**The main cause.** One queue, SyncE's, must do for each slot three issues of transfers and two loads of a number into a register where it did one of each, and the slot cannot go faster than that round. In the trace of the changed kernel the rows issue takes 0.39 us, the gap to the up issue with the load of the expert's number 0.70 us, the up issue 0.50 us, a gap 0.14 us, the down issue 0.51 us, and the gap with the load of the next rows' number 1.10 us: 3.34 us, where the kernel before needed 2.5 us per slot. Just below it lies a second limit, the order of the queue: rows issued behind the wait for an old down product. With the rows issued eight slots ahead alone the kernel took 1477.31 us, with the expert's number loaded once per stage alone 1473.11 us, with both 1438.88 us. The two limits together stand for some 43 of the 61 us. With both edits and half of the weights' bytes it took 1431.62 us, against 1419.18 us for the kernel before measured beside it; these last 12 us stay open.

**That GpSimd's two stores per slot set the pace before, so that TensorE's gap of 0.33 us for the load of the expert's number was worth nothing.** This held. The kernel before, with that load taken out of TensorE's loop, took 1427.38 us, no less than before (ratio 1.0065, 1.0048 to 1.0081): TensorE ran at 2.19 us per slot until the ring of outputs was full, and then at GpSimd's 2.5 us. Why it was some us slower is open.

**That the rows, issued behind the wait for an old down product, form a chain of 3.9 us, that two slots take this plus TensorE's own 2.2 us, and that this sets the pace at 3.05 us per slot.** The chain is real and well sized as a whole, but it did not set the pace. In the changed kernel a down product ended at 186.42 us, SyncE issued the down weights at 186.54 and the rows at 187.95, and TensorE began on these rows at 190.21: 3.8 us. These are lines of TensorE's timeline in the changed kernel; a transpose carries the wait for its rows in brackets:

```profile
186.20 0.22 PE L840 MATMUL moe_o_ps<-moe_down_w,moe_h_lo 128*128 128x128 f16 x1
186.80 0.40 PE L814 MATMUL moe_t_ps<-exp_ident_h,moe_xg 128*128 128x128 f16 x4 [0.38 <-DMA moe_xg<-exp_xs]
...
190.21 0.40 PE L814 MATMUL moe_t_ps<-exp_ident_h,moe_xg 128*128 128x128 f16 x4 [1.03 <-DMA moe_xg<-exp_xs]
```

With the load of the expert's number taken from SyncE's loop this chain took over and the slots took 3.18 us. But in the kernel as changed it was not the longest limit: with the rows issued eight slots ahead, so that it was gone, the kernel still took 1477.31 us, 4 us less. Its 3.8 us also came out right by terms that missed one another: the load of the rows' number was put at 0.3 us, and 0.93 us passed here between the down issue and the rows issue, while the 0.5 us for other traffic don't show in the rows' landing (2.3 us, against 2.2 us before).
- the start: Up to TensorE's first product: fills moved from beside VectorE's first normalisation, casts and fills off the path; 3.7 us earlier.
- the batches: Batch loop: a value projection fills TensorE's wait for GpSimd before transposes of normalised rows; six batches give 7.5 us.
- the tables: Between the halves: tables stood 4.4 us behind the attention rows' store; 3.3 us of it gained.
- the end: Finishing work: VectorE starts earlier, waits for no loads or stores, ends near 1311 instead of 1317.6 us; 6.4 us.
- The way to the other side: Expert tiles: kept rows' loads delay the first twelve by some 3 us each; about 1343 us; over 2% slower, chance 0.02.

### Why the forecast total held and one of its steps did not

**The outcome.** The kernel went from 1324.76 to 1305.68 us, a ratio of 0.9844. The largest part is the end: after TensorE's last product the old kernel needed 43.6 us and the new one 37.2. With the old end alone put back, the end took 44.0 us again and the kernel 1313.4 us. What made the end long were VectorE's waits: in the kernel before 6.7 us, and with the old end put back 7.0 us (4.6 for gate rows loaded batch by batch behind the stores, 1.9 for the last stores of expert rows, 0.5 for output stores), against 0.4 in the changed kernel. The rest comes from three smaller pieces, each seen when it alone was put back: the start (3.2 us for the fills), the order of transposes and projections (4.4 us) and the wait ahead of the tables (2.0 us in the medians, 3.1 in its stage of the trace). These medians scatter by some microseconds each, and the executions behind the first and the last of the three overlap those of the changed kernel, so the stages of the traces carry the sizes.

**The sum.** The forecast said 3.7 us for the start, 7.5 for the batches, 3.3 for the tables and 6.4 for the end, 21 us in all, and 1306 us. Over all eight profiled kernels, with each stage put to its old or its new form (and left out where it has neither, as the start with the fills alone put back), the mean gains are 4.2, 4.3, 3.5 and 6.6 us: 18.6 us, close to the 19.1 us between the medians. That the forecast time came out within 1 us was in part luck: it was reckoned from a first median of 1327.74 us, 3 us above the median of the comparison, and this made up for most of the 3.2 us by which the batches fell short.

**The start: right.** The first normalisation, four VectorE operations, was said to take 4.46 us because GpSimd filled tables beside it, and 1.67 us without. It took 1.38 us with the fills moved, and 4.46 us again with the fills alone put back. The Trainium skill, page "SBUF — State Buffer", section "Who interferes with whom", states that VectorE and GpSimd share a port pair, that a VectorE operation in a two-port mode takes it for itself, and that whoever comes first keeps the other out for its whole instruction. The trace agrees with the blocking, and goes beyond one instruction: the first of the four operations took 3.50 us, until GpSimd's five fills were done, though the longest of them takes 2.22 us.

# WHAT THIS TASK INVOLVES
Print exactly, and only, the lines beginning at the top of the listing and ending at the line with "slower is open.".

# RESULT BELOW
**The main cause.** One queue, SyncE's, must do for each slot three issues of transfers and two loads of a number into a register where it did one of each, and the slot cannot go faster than that round. In the trace of the changed kernel the rows issue takes 0.39 us, the gap to the up issue with the load of the expert's number 0.70 us, the up issue 0.50 us, a gap 0.14 us, the down issue 0.51 us, and the gap with the load of the next rows' number 1.10 us: 3.34 us, where the kernel before needed 2.5 us per slot. Just below it lies a second limit, the order of the queue: rows issued behind the wait for an old down product. With the rows issued eight slots ahead alone the kernel took 1477.31 us, with the expert's number loaded once per stage alone 1473.11 us, with both 1438.88 us. The two limits together stand for some 43 of the 61 us. With both edits and half of the weights' bytes it took 1431.62 us, against 1419.18 us for the kernel before measured beside it; these last 12 us stay open.

**That GpSimd's two stores per slot set the pace before, so that TensorE's gap of 0.33 us for the load of the expert's number was worth nothing.** This held. The kernel before, with that load taken out of TensorE's loop, took 1427.38 us, no less than before (ratio 1.0065, 1.0048 to 1.0081): TensorE ran at 2.19 us per slot until the ring of outputs was full, and then at GpSimd's 2.5 us. Why it was some us slower is open.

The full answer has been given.